Gianna wusste, dass Arwen sich bemühte, die Tränen zurückzuhalten. Schließlich hatte ihre Mutter sie nie verstanden, und nichts schmerzte Arwen mehr. Um ihrer Freundin zu helfen, tat Gianna so, als hätte es den Anruf nie gegeben.
Mit einem Blick auf ihren leeren Teller sagte sie: "Nach dem Frühstück steht als Nächstes der Abwasch an. Könntest du mir Gesellschaft leisten, meine Dame? Alleine zu spülen langweilt mich. Wenn du dabei bist, können wir plaudern."
Arwen sah sie an und nickte. "Sicher, warum nicht? Aber nur unter einer Bedingung." Sie hob einen Finger. "Was denn?" fragte Gianna.
Arwen lächelte verlegen und sagte dann sehr ernst: "Du wirst nicht schon wieder von deinem Onkel anfangen. Es langweilt mich und interessiert mich überhaupt nicht."
"Solltest du nicht an ihm interessiert sein?" fragte Gianna, woraufhin Arwen überrascht die Augenbrauen hob. "Warum sollte ich?"
"Weil ich euch gerne zusammenbringen würde. Ihr seid beide meine Lieblingsmenschen und ihr würdet gut zueinander passen", erklärte Gianna. Arwen zeigte mit dem Finger auf sie. Sie mit Giannas altem Onkel verkuppeln? Welche absurde Rache hegte Gianna da gegen sie?
"Gianna, du solltest diesen Gedanken besser aufgeben. Andernfalls verfluche ich dich mit einem alten Ehemann, der nie satt wird..."
"Arwen, du solltest besser aufhören", warnte Gianna und hob den Wasserkrug, als Drohung, ihn über Arwen zu kippen. "Wie kannst du mich nur so verfluchen? Bin ich überhaupt deine Freundin?"
Arwen schürzte die Lippen und entgegnete: "Genau wie du auf die Idee kommen könntest, mich mit deinem Onkel zu verheiraten. Bin ich deine Freundin?"
"Mein Onkel ist besser als jeder andere. Du kennst ihn nicht, also kannst du es nicht wissen. Er ist vielleicht ein wenig älter, aber das macht nichts. Komm mit und triff ihn, und wenn du nicht wegen seines Aussehens ins Schwärmen gerätst, gebe ich mich geschlagen", forderte Gianna heraus.
Aber Arwen hatte kein Interesse. "Nicht nötig. Schönheit und Aussehen sind sehr subjektiv. Ich möchte nicht darüber diskutieren. Du findest vielleicht das Aussehen deines Onkels anbetungswürdig, aber mich interessiert es nicht."

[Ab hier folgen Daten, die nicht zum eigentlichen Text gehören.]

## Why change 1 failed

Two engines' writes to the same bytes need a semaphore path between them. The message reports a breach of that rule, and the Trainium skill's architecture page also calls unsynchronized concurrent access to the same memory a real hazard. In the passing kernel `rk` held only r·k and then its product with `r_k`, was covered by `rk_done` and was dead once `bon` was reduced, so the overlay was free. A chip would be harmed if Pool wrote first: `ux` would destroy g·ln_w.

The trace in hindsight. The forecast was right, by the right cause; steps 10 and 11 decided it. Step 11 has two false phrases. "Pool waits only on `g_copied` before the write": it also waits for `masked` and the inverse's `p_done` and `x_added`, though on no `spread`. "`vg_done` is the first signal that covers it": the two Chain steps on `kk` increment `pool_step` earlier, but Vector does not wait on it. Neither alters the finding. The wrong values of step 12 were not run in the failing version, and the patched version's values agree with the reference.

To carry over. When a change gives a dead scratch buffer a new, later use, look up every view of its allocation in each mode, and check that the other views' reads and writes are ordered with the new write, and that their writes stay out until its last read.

"Möchtest du die Herausforderung annehmen?" fragte Gianna plötzlich, woraufhin Arwen die Stirn runzelte. "Welche Herausforderung?"
"Komm mit mir und triff ihn. Wenn du danach immer noch nicht meiner Meinung bist, werde ich dich nie wieder damit belästigen", legte Gianna selbstbewusst die Herausforderung vor Arwen dar.